- Work item -
The word "giving" marks the lines to find; copy every such line from the data below.
***
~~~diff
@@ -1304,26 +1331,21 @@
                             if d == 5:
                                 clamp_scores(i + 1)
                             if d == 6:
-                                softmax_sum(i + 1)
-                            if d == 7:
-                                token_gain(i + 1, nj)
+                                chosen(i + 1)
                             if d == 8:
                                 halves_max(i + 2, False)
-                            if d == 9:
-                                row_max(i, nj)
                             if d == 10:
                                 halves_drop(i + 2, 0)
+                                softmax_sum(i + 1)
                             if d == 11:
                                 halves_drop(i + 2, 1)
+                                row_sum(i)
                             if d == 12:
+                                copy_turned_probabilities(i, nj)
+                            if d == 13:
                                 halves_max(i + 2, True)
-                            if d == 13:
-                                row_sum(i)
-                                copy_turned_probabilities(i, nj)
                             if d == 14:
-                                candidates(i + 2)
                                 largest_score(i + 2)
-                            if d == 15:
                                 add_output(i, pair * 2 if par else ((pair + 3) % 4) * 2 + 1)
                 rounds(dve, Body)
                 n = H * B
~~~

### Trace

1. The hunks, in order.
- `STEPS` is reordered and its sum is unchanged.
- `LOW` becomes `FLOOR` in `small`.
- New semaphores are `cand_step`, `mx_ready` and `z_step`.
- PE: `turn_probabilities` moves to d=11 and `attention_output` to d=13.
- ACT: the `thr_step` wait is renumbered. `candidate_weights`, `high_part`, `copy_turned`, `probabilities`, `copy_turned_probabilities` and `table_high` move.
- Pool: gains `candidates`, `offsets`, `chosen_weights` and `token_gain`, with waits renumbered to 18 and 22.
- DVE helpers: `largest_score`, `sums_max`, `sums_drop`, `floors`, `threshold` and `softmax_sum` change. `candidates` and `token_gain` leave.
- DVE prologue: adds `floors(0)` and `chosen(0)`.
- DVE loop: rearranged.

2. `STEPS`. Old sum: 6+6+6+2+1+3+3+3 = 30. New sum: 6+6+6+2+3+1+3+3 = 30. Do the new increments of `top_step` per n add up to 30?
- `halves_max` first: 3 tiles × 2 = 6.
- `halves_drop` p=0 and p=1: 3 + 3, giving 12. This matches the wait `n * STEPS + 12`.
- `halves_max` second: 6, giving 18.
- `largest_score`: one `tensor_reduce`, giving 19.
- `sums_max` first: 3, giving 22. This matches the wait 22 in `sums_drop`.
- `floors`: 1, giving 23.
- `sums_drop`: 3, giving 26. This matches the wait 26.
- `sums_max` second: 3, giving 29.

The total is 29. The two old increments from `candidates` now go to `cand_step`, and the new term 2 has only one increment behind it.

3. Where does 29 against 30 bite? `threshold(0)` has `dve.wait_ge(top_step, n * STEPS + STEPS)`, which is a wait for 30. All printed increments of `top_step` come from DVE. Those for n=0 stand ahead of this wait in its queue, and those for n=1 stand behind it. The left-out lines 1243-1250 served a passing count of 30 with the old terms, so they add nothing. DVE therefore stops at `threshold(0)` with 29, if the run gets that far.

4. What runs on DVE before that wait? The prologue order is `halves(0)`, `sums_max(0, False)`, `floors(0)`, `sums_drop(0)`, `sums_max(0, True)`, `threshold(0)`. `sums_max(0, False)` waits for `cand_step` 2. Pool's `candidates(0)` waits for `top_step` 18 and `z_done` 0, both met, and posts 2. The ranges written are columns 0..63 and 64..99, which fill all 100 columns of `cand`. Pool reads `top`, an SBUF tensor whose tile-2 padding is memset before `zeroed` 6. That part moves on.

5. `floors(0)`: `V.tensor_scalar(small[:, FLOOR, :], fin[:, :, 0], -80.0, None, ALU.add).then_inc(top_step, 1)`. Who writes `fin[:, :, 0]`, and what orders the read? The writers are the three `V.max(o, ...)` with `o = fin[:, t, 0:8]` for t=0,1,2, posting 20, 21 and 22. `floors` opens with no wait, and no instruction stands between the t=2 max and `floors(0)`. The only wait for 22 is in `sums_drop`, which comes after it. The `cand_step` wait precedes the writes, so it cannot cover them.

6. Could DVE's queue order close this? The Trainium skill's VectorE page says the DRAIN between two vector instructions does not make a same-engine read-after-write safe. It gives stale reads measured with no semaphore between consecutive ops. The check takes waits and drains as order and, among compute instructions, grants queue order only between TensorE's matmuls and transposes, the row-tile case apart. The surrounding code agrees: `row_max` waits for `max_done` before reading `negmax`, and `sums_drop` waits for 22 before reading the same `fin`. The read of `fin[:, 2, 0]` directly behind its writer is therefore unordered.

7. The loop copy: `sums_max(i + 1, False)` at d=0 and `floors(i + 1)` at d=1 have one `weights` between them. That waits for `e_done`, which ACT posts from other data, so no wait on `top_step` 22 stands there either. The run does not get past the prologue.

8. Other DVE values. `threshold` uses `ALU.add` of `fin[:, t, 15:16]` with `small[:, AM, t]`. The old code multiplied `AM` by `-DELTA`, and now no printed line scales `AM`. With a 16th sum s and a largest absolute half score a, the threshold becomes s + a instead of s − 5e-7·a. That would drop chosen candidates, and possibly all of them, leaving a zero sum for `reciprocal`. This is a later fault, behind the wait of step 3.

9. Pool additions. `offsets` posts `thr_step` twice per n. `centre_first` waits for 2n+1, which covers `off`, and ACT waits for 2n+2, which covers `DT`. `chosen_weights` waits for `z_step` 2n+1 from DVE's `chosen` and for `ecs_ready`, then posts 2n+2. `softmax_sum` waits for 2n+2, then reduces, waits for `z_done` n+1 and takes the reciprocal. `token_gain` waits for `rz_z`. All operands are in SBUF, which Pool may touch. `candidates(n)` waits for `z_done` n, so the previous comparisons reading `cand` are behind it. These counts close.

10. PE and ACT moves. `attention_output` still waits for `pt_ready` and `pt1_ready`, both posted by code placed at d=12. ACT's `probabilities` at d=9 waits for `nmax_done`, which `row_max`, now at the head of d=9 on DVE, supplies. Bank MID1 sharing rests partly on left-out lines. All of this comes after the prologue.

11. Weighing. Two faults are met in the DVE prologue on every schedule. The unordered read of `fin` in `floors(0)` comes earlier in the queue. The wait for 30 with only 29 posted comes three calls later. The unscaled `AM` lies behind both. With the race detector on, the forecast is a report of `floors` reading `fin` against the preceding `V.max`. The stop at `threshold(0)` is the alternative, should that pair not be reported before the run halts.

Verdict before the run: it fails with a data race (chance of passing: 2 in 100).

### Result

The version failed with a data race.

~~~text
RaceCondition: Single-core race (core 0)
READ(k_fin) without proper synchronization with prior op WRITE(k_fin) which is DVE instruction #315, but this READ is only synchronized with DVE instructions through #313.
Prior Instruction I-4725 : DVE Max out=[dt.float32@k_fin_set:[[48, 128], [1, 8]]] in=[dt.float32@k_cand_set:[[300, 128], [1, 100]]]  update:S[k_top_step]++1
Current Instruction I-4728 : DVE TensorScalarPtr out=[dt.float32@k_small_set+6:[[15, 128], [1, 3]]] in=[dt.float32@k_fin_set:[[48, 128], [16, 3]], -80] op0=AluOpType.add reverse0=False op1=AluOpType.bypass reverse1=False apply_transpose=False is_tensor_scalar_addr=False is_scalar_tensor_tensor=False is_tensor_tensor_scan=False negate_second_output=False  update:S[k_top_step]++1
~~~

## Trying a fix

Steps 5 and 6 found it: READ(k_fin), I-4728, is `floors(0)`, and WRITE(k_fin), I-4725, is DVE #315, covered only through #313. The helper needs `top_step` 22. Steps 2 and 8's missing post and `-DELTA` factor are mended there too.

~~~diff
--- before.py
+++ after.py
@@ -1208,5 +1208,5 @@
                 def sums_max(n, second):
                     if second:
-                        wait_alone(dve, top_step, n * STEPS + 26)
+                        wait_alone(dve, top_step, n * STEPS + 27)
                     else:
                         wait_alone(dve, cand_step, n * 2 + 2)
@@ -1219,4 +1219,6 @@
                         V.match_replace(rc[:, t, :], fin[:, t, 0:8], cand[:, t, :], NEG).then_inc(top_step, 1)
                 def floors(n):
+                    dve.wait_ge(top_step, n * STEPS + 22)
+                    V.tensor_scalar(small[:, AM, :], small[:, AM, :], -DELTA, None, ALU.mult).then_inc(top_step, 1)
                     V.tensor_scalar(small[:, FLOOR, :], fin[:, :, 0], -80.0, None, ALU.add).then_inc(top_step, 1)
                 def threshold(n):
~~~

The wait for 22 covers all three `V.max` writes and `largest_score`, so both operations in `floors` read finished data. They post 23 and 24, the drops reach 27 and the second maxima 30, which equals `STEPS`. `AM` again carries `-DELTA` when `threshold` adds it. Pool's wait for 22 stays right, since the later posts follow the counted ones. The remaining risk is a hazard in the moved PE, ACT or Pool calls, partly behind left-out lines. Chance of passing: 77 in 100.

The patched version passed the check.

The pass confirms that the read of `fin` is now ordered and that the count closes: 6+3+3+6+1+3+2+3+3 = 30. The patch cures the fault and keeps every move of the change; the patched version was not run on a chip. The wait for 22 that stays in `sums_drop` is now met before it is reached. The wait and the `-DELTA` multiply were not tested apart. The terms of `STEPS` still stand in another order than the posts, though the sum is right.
***
- Response box -
- `halves_drop` p=0 and p=1: 3 + 3, giving 12. This matches the wait `n * STEPS + 12`.
- `halves_max` second: 6, giving 18.
- `largest_score`: one `tensor_reduce`, giving 19.
- `sums_max` first: 3, giving 22. This matches the wait 22 in `sums_drop`.
- `floors`: 1, giving 23.
- `sums_drop`: 3, giving 26. This matches the wait 26.
- `sums_max` second: 3, giving 29.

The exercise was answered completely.